What you are asked to do: All of the records must be repeated exactly.

Material supplied:
◆ ◆ ◆ ◆ ◆
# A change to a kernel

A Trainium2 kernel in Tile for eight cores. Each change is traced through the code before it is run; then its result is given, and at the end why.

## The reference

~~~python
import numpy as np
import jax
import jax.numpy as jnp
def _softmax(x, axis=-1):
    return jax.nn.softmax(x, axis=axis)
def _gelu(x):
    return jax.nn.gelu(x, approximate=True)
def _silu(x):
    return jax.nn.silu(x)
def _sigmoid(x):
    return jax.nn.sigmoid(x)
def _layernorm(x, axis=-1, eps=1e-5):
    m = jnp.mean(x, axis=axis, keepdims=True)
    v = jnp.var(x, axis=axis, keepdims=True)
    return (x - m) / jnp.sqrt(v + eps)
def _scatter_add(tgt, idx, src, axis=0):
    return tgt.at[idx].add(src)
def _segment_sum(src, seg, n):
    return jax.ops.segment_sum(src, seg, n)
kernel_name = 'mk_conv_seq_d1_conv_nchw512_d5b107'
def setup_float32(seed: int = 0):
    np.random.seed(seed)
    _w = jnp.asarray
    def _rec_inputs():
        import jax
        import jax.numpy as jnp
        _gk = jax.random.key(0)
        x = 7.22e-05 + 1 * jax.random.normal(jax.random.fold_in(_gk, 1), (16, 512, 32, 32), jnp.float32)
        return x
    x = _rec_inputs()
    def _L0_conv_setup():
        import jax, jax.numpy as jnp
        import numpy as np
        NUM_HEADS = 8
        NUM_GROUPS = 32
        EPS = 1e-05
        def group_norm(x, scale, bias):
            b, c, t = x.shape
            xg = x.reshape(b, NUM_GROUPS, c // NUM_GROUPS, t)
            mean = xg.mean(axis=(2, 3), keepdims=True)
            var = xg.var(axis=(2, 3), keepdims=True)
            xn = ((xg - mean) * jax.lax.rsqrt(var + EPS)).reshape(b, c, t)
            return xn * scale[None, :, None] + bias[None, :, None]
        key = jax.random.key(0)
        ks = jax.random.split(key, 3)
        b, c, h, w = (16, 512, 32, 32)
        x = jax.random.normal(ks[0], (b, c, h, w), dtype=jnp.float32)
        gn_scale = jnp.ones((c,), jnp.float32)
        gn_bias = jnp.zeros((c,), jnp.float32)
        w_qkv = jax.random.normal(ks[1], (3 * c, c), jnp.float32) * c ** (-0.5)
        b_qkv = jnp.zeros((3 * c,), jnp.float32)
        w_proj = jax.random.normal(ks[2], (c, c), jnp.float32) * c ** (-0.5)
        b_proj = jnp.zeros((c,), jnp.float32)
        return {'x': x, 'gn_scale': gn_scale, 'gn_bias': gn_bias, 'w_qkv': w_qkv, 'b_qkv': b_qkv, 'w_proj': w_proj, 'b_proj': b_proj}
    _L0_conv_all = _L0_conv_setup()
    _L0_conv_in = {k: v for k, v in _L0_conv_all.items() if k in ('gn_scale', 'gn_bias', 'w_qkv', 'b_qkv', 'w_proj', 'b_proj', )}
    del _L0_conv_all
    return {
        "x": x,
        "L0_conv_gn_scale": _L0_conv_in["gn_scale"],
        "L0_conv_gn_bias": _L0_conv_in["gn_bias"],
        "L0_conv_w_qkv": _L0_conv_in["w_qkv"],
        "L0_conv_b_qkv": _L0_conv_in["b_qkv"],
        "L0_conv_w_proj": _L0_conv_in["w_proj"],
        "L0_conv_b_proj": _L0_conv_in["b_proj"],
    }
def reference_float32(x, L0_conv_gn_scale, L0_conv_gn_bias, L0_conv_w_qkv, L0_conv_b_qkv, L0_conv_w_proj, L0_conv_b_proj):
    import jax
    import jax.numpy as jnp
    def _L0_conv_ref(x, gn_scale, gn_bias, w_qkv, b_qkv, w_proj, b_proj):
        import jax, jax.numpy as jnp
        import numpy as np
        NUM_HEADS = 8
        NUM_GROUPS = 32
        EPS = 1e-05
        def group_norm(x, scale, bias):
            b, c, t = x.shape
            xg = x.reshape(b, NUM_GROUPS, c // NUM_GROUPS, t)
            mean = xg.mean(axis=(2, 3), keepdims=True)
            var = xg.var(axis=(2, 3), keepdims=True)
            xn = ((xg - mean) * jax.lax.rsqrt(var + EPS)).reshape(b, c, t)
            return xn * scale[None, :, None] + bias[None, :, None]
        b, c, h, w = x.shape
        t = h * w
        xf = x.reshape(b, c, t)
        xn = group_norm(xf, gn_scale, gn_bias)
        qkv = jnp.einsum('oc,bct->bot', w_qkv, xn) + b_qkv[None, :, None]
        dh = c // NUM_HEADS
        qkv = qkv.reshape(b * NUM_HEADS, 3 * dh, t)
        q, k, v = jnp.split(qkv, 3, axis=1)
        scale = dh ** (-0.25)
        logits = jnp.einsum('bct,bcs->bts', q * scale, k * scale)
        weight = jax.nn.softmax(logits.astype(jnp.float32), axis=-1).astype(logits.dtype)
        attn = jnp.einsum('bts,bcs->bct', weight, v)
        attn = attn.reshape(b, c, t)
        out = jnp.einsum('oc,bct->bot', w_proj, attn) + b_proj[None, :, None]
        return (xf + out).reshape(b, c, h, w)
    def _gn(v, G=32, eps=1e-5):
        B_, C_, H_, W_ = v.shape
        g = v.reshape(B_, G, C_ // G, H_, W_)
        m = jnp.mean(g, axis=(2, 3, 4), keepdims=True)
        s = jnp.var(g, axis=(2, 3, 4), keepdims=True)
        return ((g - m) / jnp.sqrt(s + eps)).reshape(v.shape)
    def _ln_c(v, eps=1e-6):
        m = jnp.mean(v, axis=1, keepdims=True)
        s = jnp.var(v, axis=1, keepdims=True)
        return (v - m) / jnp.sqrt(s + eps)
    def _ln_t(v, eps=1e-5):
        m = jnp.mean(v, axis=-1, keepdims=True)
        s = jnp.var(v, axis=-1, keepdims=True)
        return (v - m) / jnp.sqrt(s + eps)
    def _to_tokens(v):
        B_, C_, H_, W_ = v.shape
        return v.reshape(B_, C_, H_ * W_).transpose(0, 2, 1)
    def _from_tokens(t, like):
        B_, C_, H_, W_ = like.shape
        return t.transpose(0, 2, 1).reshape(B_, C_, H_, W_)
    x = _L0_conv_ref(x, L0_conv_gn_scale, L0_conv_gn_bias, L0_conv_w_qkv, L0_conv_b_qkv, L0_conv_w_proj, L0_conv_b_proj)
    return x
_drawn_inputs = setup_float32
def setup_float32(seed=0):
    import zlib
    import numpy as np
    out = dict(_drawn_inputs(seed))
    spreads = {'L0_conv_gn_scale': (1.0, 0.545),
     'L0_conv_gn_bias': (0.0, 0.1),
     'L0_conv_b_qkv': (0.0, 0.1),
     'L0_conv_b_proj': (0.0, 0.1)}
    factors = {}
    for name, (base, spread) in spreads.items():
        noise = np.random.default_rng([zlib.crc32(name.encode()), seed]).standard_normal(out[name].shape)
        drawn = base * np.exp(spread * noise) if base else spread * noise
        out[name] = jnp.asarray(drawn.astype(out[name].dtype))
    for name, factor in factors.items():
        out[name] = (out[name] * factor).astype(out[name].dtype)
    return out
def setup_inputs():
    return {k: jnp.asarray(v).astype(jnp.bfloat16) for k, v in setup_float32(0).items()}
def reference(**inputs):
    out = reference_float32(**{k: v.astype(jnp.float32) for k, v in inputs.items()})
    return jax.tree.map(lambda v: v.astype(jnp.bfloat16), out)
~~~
◆ ◆ ◆ ◆ ◆
Exercise output:
# A change to a kernel

A Trainium2 kernel in Tile for eight cores. Each change is traced through the code before it is run; then its result is given, and at the end why.

## The reference

~~~python
import numpy as np
import jax
import jax.numpy as jnp
def _softmax(x, axis=-1):
    return jax.nn.softmax(x, axis=axis)
def _gelu(x):
    return jax.nn.gelu(x, approximate=True)
def _silu(x):
    return jax.nn.silu(x)
def _sigmoid(x):
    return jax.nn.sigmoid(x)
def _layernorm(x, axis=-1, eps=1e-5):
    m = jnp.mean(x, axis=axis, keepdims=True)
    v = jnp.var(x, axis=axis, keepdims=True)
    return (x - m) / jnp.sqrt(v + eps)
def _scatter_add(tgt, idx, src, axis=0):
    return tgt.at[idx].add(src)
def _segment_sum(src, seg, n):
    return jax.ops.segment_sum(src, seg, n)
kernel_name = 'mk_conv_seq_d1_conv_nchw512_d5b107'
def setup_float32(seed: int = 0):
    np.random.seed(seed)
    _w = jnp.asarray
    def _rec_inputs():
        import jax
        import jax.numpy as jnp
        _gk = jax.random.key(0)
        x = 7.22e-05 + 1 * jax.random.normal(jax.random.fold_in(_gk, 1), (16, 512, 32, 32), jnp.float32)
        return x
    x = _rec_inputs()
    def _L0_conv_setup():
        import jax, jax.numpy as jnp
        import numpy as np
        NUM_HEADS = 8
        NUM_GROUPS = 32
        EPS = 1e-05
        def group_norm(x, scale, bias):
            b, c, t = x.shape
            xg = x.reshape(b, NUM_GROUPS, c // NUM_GROUPS, t)
            mean = xg.mean(axis=(2, 3), keepdims=True)
            var = xg.var(axis=(2, 3), keepdims=True)
            xn = ((xg - mean) * jax.lax.rsqrt(var + EPS)).reshape(b, c, t)
            return xn * scale[None, :, None] + bias[None, :, None]
        key = jax.random.key(0)
        ks = jax.random.split(key, 3)
        b, c, h, w = (16, 512, 32, 32)
        x = jax.random.normal(ks[0], (b, c, h, w), dtype=jnp.float32)
        gn_scale = jnp.ones((c,), jnp.float32)
        gn_bias = jnp.zeros((c,), jnp.float32)
        w_qkv = jax.random.normal(ks[1], (3 * c, c), jnp.float32) * c ** (-0.5)
        b_qkv = jnp.zeros((3 * c,), jnp.float32)
        w_proj = jax.random.normal(ks[2], (c, c), jnp.float32) * c ** (-0.5)
        b_proj = jnp.zeros((c,), jnp.float32)
        return {'x': x, 'gn_scale': gn_scale, 'gn_bias': gn_bias, 'w_qkv': w_qkv, 'b_qkv': b_qkv, 'w_proj': w_proj, 'b_proj': b_proj}
    _L0_conv_all = _L0_conv_setup()
    _L0_conv_in = {k: v for k, v in _L0_conv_all.items() if k in ('gn_scale', 'gn_bias', 'w_qkv', 'b_qkv', 'w_proj', 'b_proj', )}
    del _L0_conv_all
    return {
        "x": x,
        "L0_conv_gn_scale": _L0_conv_in["gn_scale"],
        "L0_conv_gn_bias": _L0_conv_in["gn_bias"],
        "L0_conv_w_qkv": _L0_conv_in["w_qkv"],
        "L0_conv_b_qkv": _L0_conv_in["b_qkv"],
        "L0_conv_w_proj": _L0_conv_in["w_proj"],
        "L0_conv_b_proj": _L0_conv_in["b_proj"],
    }
def reference_float32(x, L0_conv_gn_scale, L0_conv_gn_bias, L0_conv_w_qkv, L0_conv_b_qkv, L0_conv_w_proj, L0_conv_b_proj):
    import jax
    import jax.numpy as jnp
    def _L0_conv_ref(x, gn_scale, gn_bias, w_qkv, b_qkv, w_proj, b_proj):
        import jax, jax.numpy as jnp
        import numpy as np
        NUM_HEADS = 8
        NUM_GROUPS = 32
        EPS = 1e-05
        def group_norm(x, scale, bias):
            b, c, t = x.shape
            xg = x.reshape(b, NUM_GROUPS, c // NUM_GROUPS, t)
            mean = xg.mean(axis=(2, 3), keepdims=True)
            var = xg.var(axis=(2, 3), keepdims=True)
            xn = ((xg - mean) * jax.lax.rsqrt(var + EPS)).reshape(b, c, t)
            return xn * scale[None, :, None] + bias[None, :, None]
        b, c, h, w = x.shape
        t = h * w
        xf = x.reshape(b, c, t)
        xn = group_norm(xf, gn_scale, gn_bias)
        qkv = jnp.einsum('oc,bct->bot', w_qkv, xn) + b_qkv[None, :, None]
        dh = c // NUM_HEADS
        qkv = qkv.reshape(b * NUM_HEADS, 3 * dh, t)
        q, k, v = jnp.split(qkv, 3, axis=1)
        scale = dh ** (-0.25)
        logits = jnp.einsum('bct,bcs->bts', q * scale, k * scale)
        weight = jax.nn.softmax(logits.astype(jnp.float32), axis=-1).astype(logits.dtype)
        attn = jnp.einsum('bts,bcs->bct', weight, v)
        attn = attn.reshape(b, c, t)
        out = jnp.einsum('oc,bct->bot', w_proj, attn) + b_proj[None, :, None]
        return (xf + out).reshape(b, c, h, w)
    def _gn(v, G=32, eps=1e-5):
        B_, C_, H_, W_ = v.shape
        g = v.reshape(B_, G, C_ // G, H_, W_)
        m = jnp.mean(g, axis=(2, 3, 4), keepdims=True)
        s = jnp.var(g, axis=(2, 3, 4), keepdims=True)
        return ((g - m) / jnp.sqrt(s + eps)).reshape(v.shape)
    def _ln_c(v, eps=1e-6):
        m = jnp.mean(v, axis=1, keepdims=True)
        s = jnp.var(v, axis=1, keepdims=True)
        return (v - m) / jnp.sqrt(s + eps)
    def _ln_t(v, eps=1e-5):
        m = jnp.mean(v, axis=-1, keepdims=True)
        s = jnp.var(v, axis=-1, keepdims=True)
        return (v - m) / jnp.sqrt(s + eps)
    def _to_tokens(v):
        B_, C_, H_, W_ = v.shape
        return v.reshape(B_, C_, H_ * W_).transpose(0, 2, 1)
    def _from_tokens(t, like):
        B_, C_, H_, W_ = like.shape
        return t.transpose(0, 2, 1).reshape(B_, C_, H_, W_)
    x = _L0_conv_ref(x, L0_conv_gn_scale, L0_conv_gn_bias, L0_conv_w_qkv, L0_conv_b_qkv, L0_conv_w_proj, L0_conv_b_proj)
    return x
_drawn_inputs = setup_float32
def setup_float32(seed=0):
    import zlib
    import numpy as np
    out = dict(_drawn_inputs(seed))
    spreads = {'L0_conv_gn_scale': (1.0, 0.545),
     'L0_conv_gn_bias': (0.0, 0.1),
     'L0_conv_b_qkv': (0.0, 0.1),
     'L0_conv_b_proj': (0.0, 0.1)}
    factors = {}
    for name, (base, spread) in spreads.items():
        noise = np.random.default_rng([zlib.crc32(name.encode()), seed]).standard_normal(out[name].shape)
        drawn = base * np.exp(spread * noise) if base else spread * noise
        out[name] = jnp.asarray(drawn.astype(out[name].dtype))
    for name, factor in factors.items():
        out[name] = (out[name] * factor).astype(out[name].dtype)
    return out
def setup_inputs():
    return {k: jnp.asarray(v).astype(jnp.bfloat16) for k, v in setup_float32(0).items()}
def reference(**inputs):
    out = reference_float32(**{k: v.astype(jnp.float32) for k, v in inputs.items()})
    return jax.tree.map(lambda v: v.astype(jnp.bfloat16), out)
~~~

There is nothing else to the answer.